Упомянем в этой связи оригинальное сочинение Ю.Давыдова "Искусство как социологический феномен", в котором автор повествует о стандартно-потребительском отношении к эстетическим явлениям: приученная веками не замечать проявления неповторимой жизни ни вокруг себя, ни в себе публика охает и ахает, умиляется и восхищается красотой, мимо которой только что шествовала с завязанными глазами, стоит только ее, эту красоту, заключить в рамочку.

Для восприятия художественной ценности и красоты вообще в человеке должна быть природная предрасположенность. Можно продолжить мысль: если бы искусство было сильно, то сотня-другая по-доброму умных и прекрасных книг, тысяча превосходных полотен давно изменили бы людскую жизнь. Однако трагедия заключается в том, знание, даже восхищенное преклонение перед общечеловеческими ценностями не всегда порождают доброту, милосердие и терпимость. Превращенные в догмы упомянутые ценности могут привести к негативным последствиям, как и любые другие догмы.

Искусство далеко не всегда спасает от жестокости. Оно во многом само по себе – в рамке, в книге, в ноте, на которые внимание обратят или не обратят, не говоря уже о том, поймут или не поймут, примут или не примут. Помимо этого подлинное искусство не навязчиво, не агрессивно (в отличие от тиражированного). Это подчас воспринимается как слабость, ненужность, вторичность.

Художник переосмысливает волнующее его прекрасное и безобразное, интуитивно смешивает их в разных пропорциях и пропускает через свои чувства. Однако в этом величии и его трагедия, ибо охватить все, отыскать и высказать суть социального или природного явления не удавалось никому. Он дает лишь свою интерпретацию материального и духовного.
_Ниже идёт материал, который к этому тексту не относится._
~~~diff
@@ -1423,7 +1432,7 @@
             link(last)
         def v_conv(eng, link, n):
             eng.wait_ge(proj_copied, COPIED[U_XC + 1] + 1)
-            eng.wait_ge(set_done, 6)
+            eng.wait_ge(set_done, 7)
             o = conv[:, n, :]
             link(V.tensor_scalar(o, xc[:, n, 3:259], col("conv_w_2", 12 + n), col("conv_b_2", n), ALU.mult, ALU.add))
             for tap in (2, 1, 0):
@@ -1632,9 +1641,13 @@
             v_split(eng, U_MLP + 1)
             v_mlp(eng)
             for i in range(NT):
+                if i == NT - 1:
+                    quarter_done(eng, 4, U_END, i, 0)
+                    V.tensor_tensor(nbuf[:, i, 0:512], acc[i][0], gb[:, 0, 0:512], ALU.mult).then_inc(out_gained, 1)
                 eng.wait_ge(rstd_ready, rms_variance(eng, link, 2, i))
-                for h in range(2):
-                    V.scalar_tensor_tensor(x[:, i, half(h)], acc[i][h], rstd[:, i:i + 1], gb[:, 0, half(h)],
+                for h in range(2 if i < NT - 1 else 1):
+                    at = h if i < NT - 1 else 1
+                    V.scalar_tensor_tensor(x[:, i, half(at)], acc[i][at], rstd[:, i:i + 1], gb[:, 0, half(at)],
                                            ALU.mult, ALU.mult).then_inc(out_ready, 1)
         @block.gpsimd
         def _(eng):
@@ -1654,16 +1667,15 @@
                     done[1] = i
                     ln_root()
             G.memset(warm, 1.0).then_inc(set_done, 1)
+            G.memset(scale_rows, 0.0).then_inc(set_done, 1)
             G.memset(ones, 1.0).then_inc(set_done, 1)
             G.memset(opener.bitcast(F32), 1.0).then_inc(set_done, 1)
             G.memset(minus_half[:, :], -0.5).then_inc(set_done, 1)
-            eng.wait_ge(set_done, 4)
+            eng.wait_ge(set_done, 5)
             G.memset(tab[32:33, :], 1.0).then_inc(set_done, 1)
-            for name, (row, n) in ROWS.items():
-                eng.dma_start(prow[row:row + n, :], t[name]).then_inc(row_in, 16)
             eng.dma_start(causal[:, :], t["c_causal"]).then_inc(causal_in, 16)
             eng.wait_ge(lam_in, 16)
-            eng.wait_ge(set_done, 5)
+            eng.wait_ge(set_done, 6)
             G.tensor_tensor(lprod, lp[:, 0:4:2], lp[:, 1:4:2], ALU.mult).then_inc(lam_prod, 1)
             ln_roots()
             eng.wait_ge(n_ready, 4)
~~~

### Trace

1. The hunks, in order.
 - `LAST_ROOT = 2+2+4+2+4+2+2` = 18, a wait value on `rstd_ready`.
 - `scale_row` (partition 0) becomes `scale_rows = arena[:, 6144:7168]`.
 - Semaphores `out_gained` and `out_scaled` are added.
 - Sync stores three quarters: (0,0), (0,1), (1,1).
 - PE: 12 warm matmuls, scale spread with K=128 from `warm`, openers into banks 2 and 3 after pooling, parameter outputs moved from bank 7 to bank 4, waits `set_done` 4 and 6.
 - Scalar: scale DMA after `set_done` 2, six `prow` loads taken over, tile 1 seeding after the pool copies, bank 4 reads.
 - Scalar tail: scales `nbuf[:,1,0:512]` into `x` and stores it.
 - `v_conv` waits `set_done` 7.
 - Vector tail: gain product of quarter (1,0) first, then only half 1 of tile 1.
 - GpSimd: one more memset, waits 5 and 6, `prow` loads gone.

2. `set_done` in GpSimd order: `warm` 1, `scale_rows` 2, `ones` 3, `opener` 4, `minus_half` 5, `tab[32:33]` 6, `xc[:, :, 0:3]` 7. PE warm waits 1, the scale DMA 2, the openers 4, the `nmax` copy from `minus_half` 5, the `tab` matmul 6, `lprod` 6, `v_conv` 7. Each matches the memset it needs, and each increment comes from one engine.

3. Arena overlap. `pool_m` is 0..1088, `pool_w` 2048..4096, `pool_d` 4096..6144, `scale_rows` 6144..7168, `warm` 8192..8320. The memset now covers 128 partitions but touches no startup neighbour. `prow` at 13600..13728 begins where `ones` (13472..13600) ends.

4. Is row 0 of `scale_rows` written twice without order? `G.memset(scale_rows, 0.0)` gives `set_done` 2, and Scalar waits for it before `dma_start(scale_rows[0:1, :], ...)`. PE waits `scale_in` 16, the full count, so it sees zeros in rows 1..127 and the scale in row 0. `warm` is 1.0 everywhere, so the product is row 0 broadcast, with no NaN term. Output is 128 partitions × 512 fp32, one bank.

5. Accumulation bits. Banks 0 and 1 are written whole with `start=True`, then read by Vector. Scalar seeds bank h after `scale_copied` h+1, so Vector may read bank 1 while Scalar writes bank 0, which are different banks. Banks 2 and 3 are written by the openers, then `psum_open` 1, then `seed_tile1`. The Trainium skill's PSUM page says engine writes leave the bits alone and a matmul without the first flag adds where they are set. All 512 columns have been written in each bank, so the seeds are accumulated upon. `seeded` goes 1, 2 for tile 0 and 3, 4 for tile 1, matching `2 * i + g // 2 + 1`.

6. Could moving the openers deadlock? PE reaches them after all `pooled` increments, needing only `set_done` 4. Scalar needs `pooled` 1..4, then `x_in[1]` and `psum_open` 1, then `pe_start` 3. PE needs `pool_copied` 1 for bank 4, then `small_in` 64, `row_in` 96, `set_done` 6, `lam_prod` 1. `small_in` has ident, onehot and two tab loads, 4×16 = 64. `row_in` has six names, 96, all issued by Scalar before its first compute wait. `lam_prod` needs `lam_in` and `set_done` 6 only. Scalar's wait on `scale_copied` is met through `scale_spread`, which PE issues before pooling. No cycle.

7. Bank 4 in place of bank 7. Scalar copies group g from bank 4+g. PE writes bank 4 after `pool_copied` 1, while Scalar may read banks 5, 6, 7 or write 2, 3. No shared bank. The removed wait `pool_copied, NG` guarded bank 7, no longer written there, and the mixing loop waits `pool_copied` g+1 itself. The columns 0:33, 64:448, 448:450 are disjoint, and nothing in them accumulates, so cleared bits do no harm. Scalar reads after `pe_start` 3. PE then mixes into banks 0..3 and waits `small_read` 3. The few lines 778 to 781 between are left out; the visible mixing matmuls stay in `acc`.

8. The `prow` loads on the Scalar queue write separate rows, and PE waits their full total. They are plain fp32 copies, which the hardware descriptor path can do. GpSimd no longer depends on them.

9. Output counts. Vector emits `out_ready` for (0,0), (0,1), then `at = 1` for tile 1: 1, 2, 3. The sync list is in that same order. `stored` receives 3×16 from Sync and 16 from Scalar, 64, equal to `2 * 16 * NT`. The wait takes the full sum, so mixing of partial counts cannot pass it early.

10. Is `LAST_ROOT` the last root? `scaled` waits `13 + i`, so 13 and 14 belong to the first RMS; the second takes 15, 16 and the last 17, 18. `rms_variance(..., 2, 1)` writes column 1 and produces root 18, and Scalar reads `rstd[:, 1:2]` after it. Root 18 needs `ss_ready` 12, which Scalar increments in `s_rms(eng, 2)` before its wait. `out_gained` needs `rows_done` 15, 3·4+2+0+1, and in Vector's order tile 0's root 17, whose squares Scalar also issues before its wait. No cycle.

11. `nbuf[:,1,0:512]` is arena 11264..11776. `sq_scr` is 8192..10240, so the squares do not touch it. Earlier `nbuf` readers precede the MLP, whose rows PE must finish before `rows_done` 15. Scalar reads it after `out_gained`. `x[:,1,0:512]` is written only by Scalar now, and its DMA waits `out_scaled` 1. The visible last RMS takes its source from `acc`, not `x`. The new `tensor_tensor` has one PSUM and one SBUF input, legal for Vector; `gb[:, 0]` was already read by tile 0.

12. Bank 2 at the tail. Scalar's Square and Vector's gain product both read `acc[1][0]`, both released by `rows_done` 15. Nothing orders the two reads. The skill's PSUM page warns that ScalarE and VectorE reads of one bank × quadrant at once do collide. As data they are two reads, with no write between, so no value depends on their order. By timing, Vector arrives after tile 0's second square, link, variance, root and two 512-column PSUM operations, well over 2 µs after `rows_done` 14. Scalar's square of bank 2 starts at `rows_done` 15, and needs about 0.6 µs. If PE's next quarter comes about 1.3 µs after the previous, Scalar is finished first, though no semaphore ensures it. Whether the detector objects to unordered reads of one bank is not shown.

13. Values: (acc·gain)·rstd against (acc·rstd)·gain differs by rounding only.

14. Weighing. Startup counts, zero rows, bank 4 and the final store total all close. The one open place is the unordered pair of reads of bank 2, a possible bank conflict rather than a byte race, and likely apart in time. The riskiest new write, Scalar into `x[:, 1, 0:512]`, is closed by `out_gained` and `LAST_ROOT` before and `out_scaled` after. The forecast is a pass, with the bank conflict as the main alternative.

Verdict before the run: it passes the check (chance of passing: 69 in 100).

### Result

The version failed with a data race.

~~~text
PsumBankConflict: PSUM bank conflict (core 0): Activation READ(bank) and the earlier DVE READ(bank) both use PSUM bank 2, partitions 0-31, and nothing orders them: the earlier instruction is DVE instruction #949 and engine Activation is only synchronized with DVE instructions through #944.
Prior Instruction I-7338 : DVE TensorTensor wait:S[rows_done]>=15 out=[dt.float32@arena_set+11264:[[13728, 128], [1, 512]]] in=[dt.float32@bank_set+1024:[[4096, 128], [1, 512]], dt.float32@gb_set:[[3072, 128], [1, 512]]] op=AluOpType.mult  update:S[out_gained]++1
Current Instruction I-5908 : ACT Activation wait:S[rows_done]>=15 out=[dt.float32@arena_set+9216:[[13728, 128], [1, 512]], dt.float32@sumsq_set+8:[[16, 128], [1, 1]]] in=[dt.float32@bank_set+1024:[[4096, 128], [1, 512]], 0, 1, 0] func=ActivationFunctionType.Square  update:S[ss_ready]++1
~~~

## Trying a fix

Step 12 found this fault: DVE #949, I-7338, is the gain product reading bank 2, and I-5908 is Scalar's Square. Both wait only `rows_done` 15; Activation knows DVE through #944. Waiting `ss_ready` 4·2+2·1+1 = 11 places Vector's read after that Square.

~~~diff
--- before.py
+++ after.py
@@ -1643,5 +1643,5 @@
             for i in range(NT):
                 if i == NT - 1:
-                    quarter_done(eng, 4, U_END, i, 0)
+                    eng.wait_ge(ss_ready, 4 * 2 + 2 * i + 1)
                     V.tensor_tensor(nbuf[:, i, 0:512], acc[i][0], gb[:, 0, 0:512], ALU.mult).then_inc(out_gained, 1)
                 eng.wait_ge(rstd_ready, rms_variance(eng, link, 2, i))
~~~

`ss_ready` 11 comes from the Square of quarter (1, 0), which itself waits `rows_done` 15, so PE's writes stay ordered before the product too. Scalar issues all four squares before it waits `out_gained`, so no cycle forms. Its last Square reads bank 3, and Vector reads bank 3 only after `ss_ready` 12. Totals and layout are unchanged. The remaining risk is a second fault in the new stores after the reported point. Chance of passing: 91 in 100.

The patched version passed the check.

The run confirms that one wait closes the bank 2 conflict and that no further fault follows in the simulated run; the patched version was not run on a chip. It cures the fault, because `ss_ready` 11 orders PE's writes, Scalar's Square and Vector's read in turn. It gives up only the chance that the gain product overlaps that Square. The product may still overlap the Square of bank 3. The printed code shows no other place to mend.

Художественная истина скрыта от него, но извечное стремление к ней составляет его счастье.

Художник, который поставил свой метод на поток, начинает повторяться.

Удовлетворенность мастера искусства собой носит, правило, непостоянный характер. Он – раб своего таланта. Художник обречен – его талант не дает ему ни часа передышки.
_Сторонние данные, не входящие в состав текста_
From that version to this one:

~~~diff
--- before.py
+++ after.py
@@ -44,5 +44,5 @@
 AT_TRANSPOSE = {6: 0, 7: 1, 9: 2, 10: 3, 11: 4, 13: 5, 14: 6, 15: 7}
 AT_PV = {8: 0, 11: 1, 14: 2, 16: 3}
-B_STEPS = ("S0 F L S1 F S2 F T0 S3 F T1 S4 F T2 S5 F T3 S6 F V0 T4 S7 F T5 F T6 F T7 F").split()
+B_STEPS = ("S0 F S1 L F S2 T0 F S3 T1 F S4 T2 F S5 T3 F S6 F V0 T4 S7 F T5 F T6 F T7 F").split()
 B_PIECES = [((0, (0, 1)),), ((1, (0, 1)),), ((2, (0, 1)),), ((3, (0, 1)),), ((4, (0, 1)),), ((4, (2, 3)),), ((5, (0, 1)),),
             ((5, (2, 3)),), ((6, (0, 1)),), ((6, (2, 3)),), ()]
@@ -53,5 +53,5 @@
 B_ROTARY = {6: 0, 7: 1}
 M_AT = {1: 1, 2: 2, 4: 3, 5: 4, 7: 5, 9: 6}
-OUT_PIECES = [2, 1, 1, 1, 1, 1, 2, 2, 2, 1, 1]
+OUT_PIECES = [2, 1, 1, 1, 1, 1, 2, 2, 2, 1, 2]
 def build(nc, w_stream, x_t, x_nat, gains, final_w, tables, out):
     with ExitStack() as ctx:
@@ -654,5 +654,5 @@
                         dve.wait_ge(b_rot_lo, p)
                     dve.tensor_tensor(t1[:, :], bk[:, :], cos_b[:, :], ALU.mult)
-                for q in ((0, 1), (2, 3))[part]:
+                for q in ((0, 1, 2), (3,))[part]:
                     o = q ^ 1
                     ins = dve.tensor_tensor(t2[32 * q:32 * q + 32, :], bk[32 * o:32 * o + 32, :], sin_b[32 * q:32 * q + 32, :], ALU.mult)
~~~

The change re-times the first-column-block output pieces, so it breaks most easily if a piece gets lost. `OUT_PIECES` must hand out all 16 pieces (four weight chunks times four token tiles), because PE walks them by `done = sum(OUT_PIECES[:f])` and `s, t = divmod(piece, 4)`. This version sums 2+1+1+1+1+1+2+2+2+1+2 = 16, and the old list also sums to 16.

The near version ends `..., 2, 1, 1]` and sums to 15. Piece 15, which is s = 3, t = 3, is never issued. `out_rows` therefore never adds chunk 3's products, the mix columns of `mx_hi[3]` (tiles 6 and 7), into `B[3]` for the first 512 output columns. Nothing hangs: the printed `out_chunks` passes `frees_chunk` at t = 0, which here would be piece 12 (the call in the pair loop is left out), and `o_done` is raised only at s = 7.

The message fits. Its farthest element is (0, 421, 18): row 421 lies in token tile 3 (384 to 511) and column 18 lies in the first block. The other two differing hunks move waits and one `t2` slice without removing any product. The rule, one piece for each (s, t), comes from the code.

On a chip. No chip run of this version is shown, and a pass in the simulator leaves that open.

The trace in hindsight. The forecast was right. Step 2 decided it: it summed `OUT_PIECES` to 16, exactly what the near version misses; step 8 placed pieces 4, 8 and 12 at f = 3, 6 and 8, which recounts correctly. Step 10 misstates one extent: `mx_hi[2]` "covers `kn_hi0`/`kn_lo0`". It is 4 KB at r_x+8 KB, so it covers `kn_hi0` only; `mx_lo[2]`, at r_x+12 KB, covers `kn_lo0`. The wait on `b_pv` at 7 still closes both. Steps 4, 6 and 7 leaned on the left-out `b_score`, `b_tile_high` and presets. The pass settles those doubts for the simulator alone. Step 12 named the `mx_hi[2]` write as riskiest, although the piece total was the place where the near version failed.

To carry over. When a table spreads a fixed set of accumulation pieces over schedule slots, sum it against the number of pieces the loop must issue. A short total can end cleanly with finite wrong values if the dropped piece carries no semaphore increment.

Может быть, это и есть тот исконный критерий, который отличает истинного художника от остальных людей? Однако в таком же положении находятся ученые, пытающиеся решить вечные и очередные проблемы; исследоваватели всех рангов и неутомимое племя изобретателей…

Вообще, человеку творческому уготована участь Сизифа: вкатил камень на вершину, вытер пот со лба, радостно вздохнул, улыбнулся солнцу и посмотрел на мириады глыб у подножия горы и публику, жаждущую зрелищ. Но и это далеко не все.
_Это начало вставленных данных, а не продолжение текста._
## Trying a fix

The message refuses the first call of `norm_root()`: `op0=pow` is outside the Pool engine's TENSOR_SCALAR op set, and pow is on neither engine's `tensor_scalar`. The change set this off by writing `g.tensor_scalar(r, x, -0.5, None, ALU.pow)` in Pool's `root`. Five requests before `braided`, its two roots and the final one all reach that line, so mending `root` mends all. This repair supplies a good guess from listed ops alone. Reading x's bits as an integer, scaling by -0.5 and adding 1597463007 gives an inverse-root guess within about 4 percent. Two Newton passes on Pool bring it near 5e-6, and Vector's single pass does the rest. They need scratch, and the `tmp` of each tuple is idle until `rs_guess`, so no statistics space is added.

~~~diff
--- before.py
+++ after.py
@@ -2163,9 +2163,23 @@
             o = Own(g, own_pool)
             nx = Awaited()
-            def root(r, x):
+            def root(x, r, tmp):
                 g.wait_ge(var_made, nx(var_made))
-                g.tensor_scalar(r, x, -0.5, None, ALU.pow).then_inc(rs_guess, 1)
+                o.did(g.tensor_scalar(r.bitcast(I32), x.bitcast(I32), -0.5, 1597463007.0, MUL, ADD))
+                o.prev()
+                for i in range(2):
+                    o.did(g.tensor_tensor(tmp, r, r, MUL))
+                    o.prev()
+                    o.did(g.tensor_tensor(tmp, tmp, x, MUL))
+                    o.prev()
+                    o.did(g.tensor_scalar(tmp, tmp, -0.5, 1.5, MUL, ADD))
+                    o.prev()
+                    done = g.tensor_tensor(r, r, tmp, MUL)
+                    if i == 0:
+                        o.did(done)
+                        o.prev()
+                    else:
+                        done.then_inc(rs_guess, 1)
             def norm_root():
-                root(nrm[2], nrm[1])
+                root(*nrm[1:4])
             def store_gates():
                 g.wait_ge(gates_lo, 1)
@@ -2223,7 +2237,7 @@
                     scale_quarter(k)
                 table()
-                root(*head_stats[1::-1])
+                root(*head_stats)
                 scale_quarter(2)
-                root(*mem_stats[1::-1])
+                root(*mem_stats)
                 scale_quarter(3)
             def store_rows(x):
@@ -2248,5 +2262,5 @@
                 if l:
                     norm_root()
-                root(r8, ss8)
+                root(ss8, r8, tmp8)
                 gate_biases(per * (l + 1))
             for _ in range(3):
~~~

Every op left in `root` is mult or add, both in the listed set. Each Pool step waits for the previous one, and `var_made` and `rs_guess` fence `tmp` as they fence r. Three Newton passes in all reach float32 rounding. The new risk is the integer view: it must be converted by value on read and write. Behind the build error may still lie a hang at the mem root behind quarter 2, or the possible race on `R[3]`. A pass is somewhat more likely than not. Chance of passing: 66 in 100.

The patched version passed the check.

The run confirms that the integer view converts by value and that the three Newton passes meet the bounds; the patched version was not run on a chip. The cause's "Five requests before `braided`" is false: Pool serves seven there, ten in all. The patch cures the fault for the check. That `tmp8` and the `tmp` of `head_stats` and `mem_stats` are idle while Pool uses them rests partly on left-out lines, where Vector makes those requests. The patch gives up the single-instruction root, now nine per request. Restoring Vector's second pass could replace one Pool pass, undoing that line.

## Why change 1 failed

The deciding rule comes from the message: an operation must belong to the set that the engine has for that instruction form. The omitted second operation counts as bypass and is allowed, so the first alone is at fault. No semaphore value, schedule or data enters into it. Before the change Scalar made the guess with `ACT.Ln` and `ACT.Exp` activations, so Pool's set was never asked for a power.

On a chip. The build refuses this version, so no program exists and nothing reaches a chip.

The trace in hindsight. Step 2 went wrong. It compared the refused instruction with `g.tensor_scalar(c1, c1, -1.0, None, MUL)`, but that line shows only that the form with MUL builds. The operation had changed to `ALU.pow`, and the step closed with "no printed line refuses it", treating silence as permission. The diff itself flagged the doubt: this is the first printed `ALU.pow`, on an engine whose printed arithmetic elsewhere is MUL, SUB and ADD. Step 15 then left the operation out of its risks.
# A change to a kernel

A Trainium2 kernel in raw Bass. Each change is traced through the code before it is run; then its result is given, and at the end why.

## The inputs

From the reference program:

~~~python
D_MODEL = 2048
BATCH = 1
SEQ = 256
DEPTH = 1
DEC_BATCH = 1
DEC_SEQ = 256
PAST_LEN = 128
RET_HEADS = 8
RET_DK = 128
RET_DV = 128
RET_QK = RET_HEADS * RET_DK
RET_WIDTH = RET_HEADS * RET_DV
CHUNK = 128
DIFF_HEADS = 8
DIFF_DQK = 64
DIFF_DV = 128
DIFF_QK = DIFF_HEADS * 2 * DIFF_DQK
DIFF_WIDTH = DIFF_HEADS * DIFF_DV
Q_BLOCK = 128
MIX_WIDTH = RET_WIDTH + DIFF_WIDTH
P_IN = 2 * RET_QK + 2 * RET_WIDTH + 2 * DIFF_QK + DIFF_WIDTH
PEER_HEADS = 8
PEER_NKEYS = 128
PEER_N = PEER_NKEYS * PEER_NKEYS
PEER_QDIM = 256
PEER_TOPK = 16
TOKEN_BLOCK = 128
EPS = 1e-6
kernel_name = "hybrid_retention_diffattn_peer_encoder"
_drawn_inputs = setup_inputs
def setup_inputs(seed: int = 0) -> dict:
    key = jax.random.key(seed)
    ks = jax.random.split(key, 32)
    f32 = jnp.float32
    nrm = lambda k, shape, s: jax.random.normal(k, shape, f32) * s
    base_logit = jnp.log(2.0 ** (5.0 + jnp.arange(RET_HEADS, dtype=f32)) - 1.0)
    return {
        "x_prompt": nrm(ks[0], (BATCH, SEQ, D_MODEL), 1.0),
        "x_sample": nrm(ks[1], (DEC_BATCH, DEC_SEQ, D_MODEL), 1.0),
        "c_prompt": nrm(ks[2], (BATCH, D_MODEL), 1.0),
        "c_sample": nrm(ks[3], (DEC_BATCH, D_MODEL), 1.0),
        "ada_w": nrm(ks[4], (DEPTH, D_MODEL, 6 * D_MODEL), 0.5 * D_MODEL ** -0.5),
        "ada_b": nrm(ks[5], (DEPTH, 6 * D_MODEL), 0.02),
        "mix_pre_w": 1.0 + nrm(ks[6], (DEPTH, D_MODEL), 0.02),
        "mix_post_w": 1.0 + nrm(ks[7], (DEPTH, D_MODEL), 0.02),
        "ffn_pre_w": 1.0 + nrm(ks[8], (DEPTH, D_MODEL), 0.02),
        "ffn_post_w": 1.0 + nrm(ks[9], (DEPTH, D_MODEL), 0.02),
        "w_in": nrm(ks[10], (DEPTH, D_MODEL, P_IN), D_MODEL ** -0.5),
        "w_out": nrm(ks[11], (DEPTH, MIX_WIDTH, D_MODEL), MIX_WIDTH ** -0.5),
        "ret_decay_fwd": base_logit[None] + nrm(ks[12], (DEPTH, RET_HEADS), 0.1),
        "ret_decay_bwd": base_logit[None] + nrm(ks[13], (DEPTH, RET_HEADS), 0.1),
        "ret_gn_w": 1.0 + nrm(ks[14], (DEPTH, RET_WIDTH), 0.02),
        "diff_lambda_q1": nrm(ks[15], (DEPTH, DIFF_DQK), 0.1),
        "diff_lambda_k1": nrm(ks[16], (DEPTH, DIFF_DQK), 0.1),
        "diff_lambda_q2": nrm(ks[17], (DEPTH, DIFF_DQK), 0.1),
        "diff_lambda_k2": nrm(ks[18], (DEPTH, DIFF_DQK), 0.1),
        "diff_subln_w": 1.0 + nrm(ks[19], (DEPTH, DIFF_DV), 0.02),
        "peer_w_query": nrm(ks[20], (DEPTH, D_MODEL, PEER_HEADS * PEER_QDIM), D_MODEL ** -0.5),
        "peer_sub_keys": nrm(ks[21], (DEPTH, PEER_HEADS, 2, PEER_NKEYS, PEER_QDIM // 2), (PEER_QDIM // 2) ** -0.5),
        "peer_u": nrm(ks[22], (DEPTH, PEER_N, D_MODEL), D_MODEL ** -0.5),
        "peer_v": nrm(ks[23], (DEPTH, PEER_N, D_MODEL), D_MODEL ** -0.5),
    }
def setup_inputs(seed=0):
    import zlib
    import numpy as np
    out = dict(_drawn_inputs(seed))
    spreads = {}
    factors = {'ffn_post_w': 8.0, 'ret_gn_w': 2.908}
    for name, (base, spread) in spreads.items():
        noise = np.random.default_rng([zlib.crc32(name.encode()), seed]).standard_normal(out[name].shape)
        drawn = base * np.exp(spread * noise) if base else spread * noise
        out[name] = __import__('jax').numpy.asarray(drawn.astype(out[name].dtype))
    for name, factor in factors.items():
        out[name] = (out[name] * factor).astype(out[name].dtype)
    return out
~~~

Красота и уродство, третируя друг друга, объективно порождают тусклую косность. Гений (талант) и бездарность, пренебрежительно снисходя друг к другу, объективно устремляются к исходному пункту, от которого берет начало усредненность. Ум и глупость, презирая свою противоположность, способствуют процветанию серенькой обыденности.

Извечная взаимная вражда добра и зла – исток умиротворенного приспособленческого ханжества, неяркого тусклого прозябания. И так из века в век. Всполохи и всплески ни о чем не говорят. Не покидает мысль о предопределенности и запрограммированности сущего, бессилии человека перед Тайной, но не допускающей к себе собственное неугомонное дитя! Горы рушатся в долины, низины вздымаются. Некто (нечто) спокойно и равнодушно взирает на очередной переполох от столкновения противоположностей.

Возникает вопрос вопросов: как из этого хаоса, стремящегося, по А.П. Чехову, к равенству, человек отдельный превращается в Художника – явление экcтpaopдинарное?

Художественное творчество весьма сложно. Выискивая свое "я", художник стремится познать мир и через него и наряду с ним – самого себя. Эти процессы не имеют четкиx границ. У художника всегда есть потребность говорить, писать по-новому. Боязнь повтора висит над ним, как дамоклов меч. Он всегда стремится быть узнаваемым незнакомцем. И стремится к этому, и блуждает в этом. Он никогда не скажет себе: "Все! Я нашел". Художник ищет беспрерывно.